Almost two-thirds of Tui's online bookings are now initiated on smartphones, and Mr Long expects commuters to do so again today. "All this disruption with the weather and strikes sees people thinking, 'I need some sunshine,'" he said.

Britons' hunger for sun was evident in Tui's bookings, with the most popular for summer 2014 including Majorca, Cancun and Florida, the latter being a destination for Mr Long, who banked more than £10.1m in pay in 2013 and is this year flying his grandchildren to Disney World Florida.

"Confidence continues to improve," he said. "There is some trading up, plus a lot of people are now booking all-inclusive deals – it's growing every year and is now about 55 per cent of all bookings – so they're spending more of their holiday budget with us."

Tui narrowed its seasonal loss for the last quarter of 2013 to £108m compared with £116m a year earlier. Ryanair, which issued two profits warnings in 2013, enjoyed a 5 per cent surge in bookings in January, flying 4.6 million passengers.

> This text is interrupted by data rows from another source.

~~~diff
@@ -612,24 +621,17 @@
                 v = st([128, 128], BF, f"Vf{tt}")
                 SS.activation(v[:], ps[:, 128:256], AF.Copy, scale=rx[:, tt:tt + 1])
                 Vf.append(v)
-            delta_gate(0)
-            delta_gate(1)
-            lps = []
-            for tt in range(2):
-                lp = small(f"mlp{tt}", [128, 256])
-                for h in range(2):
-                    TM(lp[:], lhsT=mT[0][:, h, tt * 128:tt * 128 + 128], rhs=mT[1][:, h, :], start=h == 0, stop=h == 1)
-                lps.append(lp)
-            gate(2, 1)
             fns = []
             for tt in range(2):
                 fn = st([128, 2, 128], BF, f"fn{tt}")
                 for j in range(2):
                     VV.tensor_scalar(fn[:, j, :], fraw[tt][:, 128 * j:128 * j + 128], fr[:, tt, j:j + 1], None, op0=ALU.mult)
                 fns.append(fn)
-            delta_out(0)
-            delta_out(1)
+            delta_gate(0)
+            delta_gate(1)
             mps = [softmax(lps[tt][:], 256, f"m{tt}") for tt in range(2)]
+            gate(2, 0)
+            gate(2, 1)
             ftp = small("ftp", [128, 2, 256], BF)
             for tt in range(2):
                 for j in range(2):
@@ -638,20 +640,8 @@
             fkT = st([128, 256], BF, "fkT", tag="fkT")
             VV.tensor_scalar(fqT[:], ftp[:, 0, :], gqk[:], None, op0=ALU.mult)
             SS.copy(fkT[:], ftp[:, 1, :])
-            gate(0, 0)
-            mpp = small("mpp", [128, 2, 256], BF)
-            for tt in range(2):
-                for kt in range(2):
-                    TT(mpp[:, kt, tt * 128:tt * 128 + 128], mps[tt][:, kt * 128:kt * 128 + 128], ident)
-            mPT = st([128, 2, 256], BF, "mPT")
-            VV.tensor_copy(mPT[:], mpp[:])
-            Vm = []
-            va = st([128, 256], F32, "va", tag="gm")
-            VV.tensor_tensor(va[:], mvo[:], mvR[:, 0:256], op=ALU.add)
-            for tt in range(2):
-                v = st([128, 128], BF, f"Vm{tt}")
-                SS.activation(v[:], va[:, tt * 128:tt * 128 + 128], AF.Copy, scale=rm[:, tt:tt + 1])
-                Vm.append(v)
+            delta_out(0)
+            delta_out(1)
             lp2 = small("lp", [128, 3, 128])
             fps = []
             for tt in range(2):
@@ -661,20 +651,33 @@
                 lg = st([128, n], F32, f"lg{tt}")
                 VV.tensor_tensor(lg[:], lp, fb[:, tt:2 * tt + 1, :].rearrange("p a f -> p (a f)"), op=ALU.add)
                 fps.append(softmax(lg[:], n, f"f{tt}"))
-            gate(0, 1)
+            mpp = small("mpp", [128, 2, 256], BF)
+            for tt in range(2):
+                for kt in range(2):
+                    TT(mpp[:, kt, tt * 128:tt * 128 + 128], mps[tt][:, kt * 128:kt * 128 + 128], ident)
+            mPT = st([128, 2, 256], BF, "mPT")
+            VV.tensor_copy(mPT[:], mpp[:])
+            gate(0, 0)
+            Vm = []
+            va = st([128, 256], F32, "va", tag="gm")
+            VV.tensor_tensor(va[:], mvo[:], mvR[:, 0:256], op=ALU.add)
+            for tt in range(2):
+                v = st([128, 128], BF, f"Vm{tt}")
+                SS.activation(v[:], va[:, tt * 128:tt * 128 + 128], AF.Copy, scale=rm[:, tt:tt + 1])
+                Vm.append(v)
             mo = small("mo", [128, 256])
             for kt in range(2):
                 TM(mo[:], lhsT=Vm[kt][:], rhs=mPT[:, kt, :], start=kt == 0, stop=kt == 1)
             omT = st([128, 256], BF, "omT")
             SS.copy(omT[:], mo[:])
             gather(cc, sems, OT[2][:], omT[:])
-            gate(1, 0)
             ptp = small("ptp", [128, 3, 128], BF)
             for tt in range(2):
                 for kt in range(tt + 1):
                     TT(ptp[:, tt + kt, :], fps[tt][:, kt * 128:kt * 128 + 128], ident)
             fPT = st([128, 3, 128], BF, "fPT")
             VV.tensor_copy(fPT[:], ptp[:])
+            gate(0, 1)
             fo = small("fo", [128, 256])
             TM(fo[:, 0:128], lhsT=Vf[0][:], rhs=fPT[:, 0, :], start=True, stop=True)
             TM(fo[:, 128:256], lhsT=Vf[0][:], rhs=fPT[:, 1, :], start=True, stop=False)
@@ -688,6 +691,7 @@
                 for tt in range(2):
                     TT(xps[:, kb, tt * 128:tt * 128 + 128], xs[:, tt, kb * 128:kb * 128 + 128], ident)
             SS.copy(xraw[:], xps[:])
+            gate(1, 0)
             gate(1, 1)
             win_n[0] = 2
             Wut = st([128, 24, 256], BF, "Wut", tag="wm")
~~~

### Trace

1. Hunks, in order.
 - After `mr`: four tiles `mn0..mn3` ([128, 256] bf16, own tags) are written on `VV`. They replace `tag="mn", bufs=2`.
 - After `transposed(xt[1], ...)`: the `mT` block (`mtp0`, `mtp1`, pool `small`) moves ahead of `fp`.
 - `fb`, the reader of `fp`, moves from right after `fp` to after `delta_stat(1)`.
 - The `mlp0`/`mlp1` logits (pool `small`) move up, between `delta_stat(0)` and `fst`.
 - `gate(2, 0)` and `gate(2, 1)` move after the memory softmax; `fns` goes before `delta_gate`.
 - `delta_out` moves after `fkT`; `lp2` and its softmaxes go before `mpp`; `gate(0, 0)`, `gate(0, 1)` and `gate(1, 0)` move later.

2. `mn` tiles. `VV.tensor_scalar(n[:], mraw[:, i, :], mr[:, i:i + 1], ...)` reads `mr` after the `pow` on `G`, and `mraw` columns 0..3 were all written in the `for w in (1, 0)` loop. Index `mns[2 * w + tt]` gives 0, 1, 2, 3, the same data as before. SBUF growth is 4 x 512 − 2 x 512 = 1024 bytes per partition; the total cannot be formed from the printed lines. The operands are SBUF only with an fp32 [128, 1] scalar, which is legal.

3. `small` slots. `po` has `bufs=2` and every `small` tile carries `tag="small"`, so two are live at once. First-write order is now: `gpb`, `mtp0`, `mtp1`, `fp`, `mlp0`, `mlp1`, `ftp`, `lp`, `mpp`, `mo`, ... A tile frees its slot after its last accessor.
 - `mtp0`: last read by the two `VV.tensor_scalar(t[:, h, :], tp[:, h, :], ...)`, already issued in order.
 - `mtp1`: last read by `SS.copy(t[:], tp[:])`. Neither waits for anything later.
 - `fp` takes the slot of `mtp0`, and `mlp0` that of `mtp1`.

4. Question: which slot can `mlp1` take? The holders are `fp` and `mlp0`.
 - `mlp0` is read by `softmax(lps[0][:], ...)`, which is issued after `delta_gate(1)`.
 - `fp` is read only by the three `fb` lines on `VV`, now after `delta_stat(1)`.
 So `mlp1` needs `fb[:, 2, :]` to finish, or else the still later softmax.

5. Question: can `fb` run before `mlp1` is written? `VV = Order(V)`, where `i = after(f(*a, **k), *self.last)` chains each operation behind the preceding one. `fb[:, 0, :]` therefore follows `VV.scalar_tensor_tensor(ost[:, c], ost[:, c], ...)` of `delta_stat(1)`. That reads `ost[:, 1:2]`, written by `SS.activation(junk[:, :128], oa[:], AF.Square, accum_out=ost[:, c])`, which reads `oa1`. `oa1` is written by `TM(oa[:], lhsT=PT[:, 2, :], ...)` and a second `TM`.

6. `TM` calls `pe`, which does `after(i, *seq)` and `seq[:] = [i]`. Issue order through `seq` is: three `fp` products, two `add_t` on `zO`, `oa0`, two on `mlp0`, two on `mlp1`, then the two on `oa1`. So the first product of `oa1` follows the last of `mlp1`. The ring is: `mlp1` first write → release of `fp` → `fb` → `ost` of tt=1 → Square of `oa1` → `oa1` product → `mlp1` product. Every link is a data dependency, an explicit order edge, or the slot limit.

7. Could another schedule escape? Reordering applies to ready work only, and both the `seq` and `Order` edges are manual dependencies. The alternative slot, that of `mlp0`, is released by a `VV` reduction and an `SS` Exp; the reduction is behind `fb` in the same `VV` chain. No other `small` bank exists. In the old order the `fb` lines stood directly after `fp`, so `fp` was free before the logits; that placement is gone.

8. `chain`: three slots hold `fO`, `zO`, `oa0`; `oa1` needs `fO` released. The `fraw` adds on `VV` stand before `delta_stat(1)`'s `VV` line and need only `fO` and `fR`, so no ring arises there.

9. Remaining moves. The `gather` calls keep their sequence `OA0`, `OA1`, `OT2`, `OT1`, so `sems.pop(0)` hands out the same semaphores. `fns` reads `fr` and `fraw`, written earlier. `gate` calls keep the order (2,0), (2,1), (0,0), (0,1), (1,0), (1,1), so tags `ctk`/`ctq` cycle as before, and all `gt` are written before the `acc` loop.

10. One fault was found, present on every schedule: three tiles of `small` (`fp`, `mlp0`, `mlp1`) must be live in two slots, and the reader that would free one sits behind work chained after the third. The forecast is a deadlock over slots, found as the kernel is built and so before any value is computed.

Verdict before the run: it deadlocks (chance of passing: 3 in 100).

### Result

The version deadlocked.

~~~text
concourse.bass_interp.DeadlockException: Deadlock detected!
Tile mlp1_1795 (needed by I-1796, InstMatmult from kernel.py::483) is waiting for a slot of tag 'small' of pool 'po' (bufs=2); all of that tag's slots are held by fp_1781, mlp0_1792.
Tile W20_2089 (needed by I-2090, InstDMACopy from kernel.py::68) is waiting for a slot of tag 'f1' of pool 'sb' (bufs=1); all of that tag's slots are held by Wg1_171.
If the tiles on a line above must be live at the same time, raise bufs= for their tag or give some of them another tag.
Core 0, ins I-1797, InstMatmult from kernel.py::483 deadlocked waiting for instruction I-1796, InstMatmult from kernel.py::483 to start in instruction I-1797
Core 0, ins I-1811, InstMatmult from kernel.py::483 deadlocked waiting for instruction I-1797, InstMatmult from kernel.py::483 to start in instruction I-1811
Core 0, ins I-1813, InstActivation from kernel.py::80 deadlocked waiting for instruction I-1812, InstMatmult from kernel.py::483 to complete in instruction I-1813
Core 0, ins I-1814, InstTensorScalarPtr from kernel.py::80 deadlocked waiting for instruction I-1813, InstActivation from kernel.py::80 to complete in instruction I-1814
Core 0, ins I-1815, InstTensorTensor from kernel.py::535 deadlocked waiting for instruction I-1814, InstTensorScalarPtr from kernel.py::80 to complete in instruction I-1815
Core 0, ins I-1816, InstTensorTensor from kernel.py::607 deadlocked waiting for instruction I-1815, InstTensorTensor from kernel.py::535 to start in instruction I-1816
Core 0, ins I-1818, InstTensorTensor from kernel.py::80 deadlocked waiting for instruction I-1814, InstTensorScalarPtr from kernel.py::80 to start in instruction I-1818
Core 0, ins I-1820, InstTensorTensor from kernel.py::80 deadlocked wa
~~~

It claimed the strong growth in January bookings was because of its "customer-service improvements including allocated seats", although these were actually introduced on 1 February.

Rival easyJet flew 4 million people in the first month of 2014, up 3.7 per cent on a year earlier, and Aer Lingus enjoyed the same trend.

Although the Irish carrier flew just 0.2 per cent extra passengers in January, at 572,000, demand for its more lucrative long-haul services rose 7.3 per cent, offsetting a 1 per cent fall in short-haul traffic.